* PROBLEM REQUIREMENTS:
Using the data below, work out how many of its lines contain "unsqueeze", and give that number with nothing added.
------ RECORDS PROVIDED ------
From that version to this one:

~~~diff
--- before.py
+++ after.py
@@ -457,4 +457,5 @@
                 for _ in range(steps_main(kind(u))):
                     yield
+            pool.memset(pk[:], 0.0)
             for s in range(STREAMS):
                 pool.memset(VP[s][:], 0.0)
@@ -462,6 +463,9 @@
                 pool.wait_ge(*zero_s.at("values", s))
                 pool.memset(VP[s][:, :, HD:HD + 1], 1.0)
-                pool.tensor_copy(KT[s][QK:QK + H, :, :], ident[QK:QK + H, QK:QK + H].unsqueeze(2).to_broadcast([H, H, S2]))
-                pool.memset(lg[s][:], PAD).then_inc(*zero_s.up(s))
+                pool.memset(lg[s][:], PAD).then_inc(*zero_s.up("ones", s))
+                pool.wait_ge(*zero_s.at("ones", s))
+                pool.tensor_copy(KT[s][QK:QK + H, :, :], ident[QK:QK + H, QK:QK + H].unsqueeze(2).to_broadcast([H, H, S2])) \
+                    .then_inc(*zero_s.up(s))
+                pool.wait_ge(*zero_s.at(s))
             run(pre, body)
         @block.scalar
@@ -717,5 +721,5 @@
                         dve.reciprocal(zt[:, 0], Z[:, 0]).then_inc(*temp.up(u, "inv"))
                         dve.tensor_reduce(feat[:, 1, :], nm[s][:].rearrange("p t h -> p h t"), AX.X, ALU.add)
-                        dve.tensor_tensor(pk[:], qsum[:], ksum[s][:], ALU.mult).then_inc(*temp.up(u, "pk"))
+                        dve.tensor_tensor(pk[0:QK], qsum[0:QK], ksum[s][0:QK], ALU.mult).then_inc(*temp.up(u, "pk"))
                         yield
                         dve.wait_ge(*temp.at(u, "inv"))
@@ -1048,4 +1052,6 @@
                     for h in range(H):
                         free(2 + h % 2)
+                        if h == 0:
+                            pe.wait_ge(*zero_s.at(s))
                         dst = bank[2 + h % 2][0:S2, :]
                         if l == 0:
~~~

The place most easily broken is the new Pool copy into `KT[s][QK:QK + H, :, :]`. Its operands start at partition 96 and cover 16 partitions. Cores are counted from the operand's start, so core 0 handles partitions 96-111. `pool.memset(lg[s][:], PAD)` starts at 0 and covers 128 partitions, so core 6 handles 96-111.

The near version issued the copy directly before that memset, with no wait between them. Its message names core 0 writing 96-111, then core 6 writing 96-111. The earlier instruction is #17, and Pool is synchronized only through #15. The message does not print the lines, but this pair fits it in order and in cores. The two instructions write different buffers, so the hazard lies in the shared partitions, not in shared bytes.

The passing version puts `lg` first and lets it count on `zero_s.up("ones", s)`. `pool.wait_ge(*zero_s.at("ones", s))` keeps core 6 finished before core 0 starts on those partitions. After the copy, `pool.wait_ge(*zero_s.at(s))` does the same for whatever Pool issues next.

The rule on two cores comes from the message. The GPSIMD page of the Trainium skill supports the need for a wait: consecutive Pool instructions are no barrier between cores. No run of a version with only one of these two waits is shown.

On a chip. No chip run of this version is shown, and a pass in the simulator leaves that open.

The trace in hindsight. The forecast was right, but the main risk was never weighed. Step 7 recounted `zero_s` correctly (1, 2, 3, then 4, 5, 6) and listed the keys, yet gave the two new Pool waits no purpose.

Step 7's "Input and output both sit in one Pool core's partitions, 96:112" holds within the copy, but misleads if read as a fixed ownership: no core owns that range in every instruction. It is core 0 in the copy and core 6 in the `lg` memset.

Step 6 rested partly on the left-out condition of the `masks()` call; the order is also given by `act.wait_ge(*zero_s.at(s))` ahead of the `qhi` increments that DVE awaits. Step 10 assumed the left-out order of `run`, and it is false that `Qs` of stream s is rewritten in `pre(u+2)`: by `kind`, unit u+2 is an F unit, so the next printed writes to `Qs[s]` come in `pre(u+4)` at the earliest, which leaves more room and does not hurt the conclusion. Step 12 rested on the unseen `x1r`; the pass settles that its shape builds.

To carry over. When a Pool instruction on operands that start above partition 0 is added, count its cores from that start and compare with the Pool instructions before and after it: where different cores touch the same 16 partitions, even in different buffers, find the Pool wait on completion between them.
------
* ANSWER SECTION:
2